Note: You cannot configure all of these protocols on QFX Series devices. However, you can tunnel all of them through a QFX Series switch using L2PT.

How L2PT Works

L2PT works by encapsulating Layer 2 PDUs, tunneling them across a service provider network, and de-encapsulating them for delivery to their destination switches. L2PT encapsulates Layer 2 PDUs by enabling the ingress provider edge (PE) device to rewrite the PDUs’ destination media access control (DMAC) addresses before forwarding them onto the service provider network. The devices in the service provider network treat these encapsulated PDUs as multicast Ethernet packets. Upon receipt of these PDUs, the egress PE devices de-encapsulate them by replacing the DMAC addresses with the addresses of the Layer 2 protocol that is being tunneled before forwarding the PDUs to their destination switches.

This process is illustrated in Figure 1:

Figure 1: L2PT Example

1. Customer Switch D sends to the service provider network an LLDP PDU that is ultimately intended for the other switches in the customer network.
2. The receiving provider switch adds the L2PT DMAC and sends the frame with the encapsulated LLDP PDU to the other switches in the service provider network.
3. When the other service provider switches receive the frame, they restore the LLDP DMAC and send it to Customer Switches A, B, and C.

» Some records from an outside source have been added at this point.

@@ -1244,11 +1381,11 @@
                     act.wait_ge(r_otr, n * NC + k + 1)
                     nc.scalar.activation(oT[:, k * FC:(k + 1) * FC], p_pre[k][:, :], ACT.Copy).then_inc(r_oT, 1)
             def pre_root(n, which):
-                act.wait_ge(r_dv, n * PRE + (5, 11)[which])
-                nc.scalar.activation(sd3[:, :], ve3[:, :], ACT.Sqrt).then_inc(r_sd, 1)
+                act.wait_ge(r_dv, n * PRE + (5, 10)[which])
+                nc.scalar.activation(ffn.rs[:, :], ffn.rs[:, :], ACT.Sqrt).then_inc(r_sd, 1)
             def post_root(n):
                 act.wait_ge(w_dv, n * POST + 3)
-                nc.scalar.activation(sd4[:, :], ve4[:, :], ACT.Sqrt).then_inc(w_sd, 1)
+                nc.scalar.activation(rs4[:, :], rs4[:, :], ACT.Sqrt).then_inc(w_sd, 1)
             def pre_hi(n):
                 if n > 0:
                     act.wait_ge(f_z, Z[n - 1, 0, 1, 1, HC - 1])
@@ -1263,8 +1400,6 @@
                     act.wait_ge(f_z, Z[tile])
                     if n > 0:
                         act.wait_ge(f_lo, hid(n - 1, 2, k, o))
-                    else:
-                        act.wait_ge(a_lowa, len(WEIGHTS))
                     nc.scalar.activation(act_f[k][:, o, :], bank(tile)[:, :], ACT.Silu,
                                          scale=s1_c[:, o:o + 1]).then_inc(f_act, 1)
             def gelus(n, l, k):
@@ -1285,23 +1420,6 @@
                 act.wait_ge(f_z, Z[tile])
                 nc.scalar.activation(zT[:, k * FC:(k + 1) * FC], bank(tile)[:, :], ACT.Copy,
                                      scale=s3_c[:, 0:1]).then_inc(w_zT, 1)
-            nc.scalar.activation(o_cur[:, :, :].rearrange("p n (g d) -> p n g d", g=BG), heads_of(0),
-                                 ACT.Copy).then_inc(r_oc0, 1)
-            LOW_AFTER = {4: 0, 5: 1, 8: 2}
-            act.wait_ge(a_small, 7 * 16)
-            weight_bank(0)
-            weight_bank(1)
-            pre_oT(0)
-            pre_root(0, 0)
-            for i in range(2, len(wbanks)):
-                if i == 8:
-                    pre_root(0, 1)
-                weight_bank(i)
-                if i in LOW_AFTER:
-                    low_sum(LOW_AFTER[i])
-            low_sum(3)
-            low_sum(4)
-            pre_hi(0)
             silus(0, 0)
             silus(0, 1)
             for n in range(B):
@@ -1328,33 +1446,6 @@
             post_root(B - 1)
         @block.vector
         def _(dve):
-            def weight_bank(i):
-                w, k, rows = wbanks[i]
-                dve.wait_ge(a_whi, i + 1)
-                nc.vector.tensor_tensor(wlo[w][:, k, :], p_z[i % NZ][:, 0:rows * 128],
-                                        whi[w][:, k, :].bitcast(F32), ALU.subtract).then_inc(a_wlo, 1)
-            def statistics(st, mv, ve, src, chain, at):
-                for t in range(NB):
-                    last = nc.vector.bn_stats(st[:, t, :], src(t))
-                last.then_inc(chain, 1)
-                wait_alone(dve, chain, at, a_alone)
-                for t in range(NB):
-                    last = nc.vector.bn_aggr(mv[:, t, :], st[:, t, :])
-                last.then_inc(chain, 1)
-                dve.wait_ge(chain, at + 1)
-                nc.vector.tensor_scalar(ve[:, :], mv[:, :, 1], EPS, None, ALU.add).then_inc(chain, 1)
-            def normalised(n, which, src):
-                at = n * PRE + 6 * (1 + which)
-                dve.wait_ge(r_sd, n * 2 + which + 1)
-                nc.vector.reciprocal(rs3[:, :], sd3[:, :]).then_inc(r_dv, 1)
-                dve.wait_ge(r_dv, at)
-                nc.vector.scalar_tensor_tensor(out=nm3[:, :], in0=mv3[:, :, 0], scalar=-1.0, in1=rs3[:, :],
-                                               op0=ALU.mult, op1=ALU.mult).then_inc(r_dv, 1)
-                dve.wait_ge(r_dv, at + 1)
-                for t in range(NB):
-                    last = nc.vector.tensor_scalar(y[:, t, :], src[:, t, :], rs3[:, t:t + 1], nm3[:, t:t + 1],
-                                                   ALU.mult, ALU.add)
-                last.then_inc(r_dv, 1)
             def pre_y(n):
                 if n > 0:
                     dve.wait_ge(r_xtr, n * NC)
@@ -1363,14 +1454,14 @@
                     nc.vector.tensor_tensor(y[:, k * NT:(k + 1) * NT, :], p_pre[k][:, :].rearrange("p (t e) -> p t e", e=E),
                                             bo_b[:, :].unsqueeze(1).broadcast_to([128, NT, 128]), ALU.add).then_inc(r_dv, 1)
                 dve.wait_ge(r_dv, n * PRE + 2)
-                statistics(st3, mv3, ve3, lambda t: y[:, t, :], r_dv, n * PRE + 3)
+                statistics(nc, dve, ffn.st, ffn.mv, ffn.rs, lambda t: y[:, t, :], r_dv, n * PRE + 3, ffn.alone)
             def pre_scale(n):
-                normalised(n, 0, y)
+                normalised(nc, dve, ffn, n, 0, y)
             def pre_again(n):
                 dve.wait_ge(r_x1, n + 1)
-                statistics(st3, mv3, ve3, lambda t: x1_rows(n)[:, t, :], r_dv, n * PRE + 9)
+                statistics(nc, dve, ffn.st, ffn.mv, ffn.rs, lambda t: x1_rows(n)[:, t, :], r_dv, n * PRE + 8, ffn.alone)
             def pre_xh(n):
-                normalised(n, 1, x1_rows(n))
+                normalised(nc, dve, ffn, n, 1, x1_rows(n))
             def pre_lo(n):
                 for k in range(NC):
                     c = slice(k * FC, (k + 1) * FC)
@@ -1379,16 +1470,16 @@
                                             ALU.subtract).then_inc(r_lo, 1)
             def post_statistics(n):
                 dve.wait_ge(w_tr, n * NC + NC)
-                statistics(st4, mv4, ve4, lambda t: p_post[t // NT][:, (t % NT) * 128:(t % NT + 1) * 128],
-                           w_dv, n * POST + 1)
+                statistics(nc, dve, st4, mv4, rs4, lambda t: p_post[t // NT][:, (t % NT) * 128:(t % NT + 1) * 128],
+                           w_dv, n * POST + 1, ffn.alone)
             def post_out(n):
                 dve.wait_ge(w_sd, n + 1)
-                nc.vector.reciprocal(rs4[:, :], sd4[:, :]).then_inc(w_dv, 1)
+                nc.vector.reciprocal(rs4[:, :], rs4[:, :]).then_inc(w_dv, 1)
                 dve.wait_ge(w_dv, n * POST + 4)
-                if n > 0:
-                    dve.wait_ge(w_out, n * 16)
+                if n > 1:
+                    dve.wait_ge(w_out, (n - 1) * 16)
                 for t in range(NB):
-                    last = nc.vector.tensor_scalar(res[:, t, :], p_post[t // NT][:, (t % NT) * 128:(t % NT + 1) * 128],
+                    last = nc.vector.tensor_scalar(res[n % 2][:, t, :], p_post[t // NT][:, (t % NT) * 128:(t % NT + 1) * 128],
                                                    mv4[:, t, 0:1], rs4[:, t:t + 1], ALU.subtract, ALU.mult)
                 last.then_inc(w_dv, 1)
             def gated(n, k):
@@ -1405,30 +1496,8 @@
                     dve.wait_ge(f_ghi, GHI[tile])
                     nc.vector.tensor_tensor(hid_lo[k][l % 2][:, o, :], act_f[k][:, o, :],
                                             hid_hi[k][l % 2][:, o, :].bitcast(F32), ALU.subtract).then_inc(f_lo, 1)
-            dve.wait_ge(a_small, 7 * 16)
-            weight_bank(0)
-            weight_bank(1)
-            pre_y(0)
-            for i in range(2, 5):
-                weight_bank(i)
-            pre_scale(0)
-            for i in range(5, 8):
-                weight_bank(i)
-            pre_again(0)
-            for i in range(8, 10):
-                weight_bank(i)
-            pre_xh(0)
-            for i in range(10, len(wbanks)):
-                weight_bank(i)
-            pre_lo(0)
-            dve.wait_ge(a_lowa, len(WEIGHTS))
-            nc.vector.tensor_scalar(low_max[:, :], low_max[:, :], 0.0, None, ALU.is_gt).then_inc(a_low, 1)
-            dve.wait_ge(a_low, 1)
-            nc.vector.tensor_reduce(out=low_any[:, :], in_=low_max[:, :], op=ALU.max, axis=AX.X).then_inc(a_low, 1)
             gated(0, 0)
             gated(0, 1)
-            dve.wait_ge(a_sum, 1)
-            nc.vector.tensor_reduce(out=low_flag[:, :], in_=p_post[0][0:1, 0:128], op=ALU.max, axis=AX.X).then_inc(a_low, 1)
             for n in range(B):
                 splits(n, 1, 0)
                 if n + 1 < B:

Table 1 lists the destination MAC addresses of the supported Layer 2 protocols:

When a PE device receives a Layer 2 control PDU from any of the customer PE devices, it changes the destination MAC address to 01:00:0C:CD:CD:D0. The modified packet is then sent to the provider network. All devices on the provider network treat these packets as multicast Ethernet packets and deliver them to all PE devices in the VLAN. The egress PE devices receive all the control PDUs with the same MAC address (01:00:0C:CD:CD:D0). Then they identify the packet type by doing deeper packet inspection and replace the destination MAC address 01:00:0C:CD:CD:D0 with the appropriate destination address. The modified PDUs are sent out to the customer PE devices so that the Layer 2 control PDUs are delivered, in their original state, across the provider network. The L2PT protocol is valid for all types of packets (untagged, tagged, and Q-in-Q tagged).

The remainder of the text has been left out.